I've been working on screen space reflections, and I am struggling with "false" reflections with concave shapes, or shapes that are "floating" off the reflective surface. For example, let's say I have a a reflective floor and an object O floating above it. Some reflective rays will shoot under O and not intersect it. However, they will eventually be occluded by O, which makes them "cross" the depth buffer, so it registers a false intersection. I am having a hard time handling this case robustly. I tried taking the distance between the ray sample point and the depth buffer value, and if it is too large, then don't register it as an intersection. This works only part of the time, and I sometimes get noisy rendering artifacts as the test passes for some pixels but not neighboring pixels that are near the threshold distance. It almost seems better to live with the false reflection as it is less distracting than the noise. Does anyone have any tips?

Also, what is preferred: ray marching in view space and projecting the ray sample points to compare with the depth buffer, or just working completely in screen space marching pixel by pixel?

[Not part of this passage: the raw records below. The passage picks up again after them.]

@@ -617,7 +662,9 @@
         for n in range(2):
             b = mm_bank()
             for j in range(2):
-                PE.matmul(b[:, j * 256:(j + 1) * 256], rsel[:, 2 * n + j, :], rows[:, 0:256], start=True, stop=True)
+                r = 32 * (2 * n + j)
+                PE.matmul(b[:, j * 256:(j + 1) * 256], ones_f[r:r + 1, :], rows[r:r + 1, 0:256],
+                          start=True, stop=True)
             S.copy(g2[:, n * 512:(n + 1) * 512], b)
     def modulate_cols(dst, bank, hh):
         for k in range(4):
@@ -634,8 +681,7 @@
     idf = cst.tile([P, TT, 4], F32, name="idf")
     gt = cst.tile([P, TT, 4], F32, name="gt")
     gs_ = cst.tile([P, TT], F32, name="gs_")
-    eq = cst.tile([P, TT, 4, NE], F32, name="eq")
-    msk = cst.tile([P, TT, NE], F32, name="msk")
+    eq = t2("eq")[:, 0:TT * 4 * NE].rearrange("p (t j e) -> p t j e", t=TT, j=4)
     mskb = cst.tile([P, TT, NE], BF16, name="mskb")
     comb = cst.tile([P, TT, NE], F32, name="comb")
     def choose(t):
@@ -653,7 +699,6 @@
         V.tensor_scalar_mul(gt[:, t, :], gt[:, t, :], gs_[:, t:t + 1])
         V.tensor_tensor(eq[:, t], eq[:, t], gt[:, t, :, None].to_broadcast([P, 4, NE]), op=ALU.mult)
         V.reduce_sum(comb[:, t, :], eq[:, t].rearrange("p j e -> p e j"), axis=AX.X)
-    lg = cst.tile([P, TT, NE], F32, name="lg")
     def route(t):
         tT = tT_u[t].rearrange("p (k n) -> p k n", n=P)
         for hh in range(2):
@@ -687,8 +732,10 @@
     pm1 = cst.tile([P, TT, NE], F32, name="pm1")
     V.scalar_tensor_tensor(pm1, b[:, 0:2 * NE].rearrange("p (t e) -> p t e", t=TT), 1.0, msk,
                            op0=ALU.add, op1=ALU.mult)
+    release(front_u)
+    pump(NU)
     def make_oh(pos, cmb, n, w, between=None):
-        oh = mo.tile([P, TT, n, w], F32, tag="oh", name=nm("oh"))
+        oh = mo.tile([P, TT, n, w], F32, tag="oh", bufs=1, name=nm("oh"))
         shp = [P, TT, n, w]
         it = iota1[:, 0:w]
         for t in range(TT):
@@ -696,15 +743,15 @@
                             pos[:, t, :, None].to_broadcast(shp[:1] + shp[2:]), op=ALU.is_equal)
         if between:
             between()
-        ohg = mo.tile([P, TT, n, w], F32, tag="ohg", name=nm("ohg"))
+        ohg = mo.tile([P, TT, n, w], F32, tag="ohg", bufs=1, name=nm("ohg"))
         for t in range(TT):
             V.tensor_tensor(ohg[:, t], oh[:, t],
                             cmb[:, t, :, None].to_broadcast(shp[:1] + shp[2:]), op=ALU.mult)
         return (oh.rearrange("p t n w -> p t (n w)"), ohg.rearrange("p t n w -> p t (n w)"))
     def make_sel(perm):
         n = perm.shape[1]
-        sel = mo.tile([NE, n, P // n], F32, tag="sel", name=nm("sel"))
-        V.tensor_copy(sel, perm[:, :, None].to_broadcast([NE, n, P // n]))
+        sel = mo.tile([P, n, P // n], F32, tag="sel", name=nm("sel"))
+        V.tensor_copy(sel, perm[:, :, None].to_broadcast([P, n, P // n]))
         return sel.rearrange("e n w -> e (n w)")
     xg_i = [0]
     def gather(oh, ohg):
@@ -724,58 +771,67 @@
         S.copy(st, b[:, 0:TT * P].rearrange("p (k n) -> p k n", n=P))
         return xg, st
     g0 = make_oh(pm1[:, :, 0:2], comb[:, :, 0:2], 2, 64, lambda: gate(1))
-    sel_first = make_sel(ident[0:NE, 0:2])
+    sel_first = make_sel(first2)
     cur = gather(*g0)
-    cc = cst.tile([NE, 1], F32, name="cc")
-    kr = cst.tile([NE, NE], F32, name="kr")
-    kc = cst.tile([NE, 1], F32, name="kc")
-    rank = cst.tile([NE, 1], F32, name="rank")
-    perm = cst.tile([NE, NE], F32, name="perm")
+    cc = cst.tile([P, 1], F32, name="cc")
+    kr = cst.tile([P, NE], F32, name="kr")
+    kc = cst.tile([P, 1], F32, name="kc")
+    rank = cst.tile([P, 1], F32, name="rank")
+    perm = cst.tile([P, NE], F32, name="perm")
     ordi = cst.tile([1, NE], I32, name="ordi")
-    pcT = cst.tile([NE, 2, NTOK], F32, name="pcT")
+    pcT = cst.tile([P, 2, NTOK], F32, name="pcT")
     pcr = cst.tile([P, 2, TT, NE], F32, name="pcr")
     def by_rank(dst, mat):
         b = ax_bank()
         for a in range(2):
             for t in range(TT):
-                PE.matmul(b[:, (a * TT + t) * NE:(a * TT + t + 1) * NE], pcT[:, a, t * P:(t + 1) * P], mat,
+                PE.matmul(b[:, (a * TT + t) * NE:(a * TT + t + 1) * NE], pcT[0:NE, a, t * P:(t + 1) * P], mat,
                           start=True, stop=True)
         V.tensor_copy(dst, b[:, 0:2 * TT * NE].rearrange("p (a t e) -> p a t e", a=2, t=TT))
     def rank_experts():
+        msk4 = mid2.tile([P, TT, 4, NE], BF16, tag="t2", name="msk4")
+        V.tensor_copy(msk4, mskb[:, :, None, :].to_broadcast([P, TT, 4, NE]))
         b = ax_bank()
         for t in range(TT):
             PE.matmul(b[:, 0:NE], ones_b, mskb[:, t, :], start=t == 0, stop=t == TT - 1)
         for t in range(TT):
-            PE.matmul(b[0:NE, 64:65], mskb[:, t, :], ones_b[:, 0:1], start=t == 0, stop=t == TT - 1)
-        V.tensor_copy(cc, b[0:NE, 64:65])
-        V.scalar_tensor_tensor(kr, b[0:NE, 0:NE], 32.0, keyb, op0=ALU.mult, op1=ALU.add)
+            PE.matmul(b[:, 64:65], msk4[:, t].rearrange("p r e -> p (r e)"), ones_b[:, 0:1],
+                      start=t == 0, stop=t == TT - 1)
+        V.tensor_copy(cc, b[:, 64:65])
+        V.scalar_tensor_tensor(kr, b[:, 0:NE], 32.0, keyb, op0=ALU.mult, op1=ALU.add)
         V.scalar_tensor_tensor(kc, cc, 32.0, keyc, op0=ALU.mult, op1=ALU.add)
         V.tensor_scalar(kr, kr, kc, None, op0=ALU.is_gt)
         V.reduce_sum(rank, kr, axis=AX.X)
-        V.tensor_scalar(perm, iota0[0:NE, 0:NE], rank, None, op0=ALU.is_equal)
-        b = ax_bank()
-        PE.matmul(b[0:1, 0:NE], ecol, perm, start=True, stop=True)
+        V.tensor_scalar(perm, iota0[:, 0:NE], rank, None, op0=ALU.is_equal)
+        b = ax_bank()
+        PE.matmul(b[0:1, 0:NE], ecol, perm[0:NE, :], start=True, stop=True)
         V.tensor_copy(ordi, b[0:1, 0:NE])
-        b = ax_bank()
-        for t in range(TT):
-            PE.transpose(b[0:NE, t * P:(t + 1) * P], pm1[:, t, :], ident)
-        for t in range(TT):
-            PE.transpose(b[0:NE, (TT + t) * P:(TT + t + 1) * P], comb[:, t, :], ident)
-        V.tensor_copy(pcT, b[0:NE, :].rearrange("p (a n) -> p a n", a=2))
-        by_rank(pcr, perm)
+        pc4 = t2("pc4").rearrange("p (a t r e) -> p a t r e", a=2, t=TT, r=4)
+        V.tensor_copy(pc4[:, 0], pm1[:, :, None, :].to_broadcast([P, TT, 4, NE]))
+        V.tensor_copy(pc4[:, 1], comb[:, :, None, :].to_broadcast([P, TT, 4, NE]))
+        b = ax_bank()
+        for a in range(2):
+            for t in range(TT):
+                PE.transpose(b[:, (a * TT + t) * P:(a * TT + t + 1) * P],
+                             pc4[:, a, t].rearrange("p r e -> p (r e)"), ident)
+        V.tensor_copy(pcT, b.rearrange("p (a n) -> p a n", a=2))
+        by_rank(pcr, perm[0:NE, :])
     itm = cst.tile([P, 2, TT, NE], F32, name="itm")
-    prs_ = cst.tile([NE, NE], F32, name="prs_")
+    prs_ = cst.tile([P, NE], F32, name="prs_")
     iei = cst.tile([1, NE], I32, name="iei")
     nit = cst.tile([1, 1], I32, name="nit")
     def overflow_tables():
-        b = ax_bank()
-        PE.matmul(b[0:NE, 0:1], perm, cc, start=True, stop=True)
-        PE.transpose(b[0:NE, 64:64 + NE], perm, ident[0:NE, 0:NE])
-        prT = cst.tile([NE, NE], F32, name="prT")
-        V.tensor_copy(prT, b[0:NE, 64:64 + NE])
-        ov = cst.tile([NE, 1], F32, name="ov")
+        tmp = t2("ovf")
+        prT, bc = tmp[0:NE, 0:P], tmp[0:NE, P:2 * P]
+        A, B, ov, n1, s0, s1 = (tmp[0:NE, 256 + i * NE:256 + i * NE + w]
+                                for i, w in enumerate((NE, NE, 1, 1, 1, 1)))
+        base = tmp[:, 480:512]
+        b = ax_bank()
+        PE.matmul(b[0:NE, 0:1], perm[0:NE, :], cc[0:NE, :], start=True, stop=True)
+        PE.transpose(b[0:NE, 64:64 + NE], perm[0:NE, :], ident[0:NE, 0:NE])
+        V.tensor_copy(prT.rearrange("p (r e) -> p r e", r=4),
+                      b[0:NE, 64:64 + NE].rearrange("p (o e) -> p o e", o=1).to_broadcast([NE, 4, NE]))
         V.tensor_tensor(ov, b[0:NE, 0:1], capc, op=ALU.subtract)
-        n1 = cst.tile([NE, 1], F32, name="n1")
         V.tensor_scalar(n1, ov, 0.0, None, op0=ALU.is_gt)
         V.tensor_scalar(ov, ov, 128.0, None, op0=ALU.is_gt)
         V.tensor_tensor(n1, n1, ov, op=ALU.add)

I've tried both, and both have aliasing problems. I sort of liked the view space approach because I could easily march along the reflection vector some fixed world space length (like support reflections 50 meters out) using a coarse linear search followed by a refinement bisection search. Also, The problem with marching pixel by pixel in screen space, is that your might have to march across the screen to find the reflected pixel (very expensive).